■ Problem description:
From the entries below, output the line with "small open risk." and each following line up to and including the line with "So the read", exactly as written.

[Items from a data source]
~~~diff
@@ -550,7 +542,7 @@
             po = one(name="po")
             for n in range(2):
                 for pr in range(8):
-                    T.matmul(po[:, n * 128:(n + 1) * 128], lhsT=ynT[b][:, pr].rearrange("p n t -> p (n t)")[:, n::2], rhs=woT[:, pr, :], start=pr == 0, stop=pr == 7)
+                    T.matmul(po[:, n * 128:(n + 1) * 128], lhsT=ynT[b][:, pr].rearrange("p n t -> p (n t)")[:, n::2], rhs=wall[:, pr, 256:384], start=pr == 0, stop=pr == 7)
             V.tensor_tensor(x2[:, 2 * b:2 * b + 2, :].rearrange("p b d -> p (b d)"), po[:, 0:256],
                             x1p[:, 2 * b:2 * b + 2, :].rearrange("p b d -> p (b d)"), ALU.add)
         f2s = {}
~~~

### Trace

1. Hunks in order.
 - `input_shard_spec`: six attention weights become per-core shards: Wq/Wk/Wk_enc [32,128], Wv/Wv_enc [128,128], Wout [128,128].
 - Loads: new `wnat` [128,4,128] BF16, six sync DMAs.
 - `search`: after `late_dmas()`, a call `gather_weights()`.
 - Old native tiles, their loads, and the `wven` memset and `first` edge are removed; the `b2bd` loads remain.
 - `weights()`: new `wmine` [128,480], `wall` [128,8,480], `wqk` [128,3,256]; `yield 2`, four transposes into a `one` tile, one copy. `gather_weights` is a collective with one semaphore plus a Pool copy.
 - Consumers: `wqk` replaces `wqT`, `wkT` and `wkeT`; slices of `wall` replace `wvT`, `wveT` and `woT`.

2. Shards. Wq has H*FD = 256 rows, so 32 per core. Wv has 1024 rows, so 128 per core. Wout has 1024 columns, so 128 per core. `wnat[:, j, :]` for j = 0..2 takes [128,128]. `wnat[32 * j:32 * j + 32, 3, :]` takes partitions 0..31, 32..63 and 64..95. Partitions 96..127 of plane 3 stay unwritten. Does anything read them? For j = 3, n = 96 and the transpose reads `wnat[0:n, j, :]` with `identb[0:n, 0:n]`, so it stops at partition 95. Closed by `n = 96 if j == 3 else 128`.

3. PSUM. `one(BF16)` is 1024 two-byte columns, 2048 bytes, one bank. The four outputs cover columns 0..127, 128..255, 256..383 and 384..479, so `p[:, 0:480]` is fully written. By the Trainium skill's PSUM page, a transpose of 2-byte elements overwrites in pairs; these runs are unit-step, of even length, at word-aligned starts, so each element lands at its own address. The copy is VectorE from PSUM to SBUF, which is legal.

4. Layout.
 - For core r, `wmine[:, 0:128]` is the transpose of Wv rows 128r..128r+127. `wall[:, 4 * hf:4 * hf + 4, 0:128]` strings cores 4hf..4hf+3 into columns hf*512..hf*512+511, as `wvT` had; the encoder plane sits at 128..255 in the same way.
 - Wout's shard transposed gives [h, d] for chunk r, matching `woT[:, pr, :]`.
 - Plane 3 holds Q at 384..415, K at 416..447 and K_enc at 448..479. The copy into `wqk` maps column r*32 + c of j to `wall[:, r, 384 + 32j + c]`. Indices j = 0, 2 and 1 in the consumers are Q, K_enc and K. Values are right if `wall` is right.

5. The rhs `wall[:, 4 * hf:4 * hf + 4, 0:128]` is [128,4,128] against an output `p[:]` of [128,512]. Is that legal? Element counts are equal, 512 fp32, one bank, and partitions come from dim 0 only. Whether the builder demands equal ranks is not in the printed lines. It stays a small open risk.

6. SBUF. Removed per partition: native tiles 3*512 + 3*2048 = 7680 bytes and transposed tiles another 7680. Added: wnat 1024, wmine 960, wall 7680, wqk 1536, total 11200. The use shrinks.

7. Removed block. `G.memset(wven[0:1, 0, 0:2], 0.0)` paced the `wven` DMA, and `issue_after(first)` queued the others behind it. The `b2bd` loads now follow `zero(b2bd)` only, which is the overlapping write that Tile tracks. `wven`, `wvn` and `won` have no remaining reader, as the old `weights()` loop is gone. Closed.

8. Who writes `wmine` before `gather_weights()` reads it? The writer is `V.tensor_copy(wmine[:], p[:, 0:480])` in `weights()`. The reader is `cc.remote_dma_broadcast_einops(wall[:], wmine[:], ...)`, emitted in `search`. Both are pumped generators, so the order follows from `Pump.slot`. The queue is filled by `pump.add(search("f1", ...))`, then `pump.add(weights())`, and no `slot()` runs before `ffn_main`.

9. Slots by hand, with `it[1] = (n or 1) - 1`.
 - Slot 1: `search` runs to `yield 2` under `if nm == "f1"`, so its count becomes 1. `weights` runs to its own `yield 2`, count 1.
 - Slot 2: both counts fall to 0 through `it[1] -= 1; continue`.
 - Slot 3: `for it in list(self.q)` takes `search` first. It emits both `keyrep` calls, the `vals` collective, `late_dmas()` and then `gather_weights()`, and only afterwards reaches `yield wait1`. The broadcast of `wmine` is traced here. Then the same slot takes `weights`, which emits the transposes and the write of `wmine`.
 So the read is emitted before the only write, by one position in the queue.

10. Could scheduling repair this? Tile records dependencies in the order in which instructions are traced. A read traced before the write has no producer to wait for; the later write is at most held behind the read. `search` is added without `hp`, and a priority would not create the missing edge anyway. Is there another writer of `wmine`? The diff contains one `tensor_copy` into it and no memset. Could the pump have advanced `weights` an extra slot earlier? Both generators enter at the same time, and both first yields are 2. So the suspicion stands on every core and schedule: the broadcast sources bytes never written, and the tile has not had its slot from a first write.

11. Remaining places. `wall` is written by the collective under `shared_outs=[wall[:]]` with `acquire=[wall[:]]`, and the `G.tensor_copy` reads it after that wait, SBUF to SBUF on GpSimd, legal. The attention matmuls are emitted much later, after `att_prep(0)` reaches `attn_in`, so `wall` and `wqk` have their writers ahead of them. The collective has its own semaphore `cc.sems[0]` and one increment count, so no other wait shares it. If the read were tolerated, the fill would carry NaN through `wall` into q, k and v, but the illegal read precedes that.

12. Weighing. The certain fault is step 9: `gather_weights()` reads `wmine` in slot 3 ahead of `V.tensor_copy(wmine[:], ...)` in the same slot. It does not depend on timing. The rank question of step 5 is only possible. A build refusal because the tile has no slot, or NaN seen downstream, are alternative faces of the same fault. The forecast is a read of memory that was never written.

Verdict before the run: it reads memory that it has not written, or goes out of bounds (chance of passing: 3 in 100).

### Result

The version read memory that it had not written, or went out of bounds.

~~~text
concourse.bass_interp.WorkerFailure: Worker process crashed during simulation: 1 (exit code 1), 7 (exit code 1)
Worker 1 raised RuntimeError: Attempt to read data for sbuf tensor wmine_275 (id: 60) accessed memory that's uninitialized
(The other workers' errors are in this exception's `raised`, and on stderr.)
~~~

■ Answer area:
5. The rhs `wall[:, 4 * hf:4 * hf + 4, 0:128]` is [128,4,128] against an output `p[:]` of [128,512]. Is that legal? Element counts are equal, 512 fp32, one bank, and partitions come from dim 0 only. Whether the builder demands equal ranks is not in the printed lines. It stays a small open risk.

6. SBUF. Removed per partition: native tiles 3*512 + 3*2048 = 7680 bytes and transposed tiles another 7680. Added: wnat 1024, wmine 960, wall 7680, wqk 1536, total 11200. The use shrinks.

7. Removed block. `G.memset(wven[0:1, 0, 0:2], 0.0)` paced the `wven` DMA, and `issue_after(first)` queued the others behind it. The `b2bd` loads now follow `zero(b2bd)` only, which is the overlapping write that Tile tracks. `wven`, `wvn` and `won` have no remaining reader, as the old `weights()` loop is gone. Closed.

8. Who writes `wmine` before `gather_weights()` reads it? The writer is `V.tensor_copy(wmine[:], p[:, 0:480])` in `weights()`. The reader is `cc.remote_dma_broadcast_einops(wall[:], wmine[:], ...)`, emitted in `search`. Both are pumped generators, so the order follows from `Pump.slot`. The queue is filled by `pump.add(search("f1", ...))`, then `pump.add(weights())`, and no `slot()` runs before `ffn_main`.

9. Slots by hand, with `it[1] = (n or 1) - 1`.
 - Slot 1: `search` runs to `yield 2` under `if nm == "f1"`, so its count becomes 1. `weights` runs to its own `yield 2`, count 1.
 - Slot 2: both counts fall to 0 through `it[1] -= 1; continue`.
 - Slot 3: `for it in list(self.q)` takes `search` first. It emits both `keyrep` calls, the `vals` collective, `late_dmas()` and then `gather_weights()`, and only afterwards reaches `yield wait1`. The broadcast of `wmine` is traced here. Then the same slot takes `weights`, which emits the transposes and the write of `wmine`.
 So the read is emitted before the only write, by one position in the queue.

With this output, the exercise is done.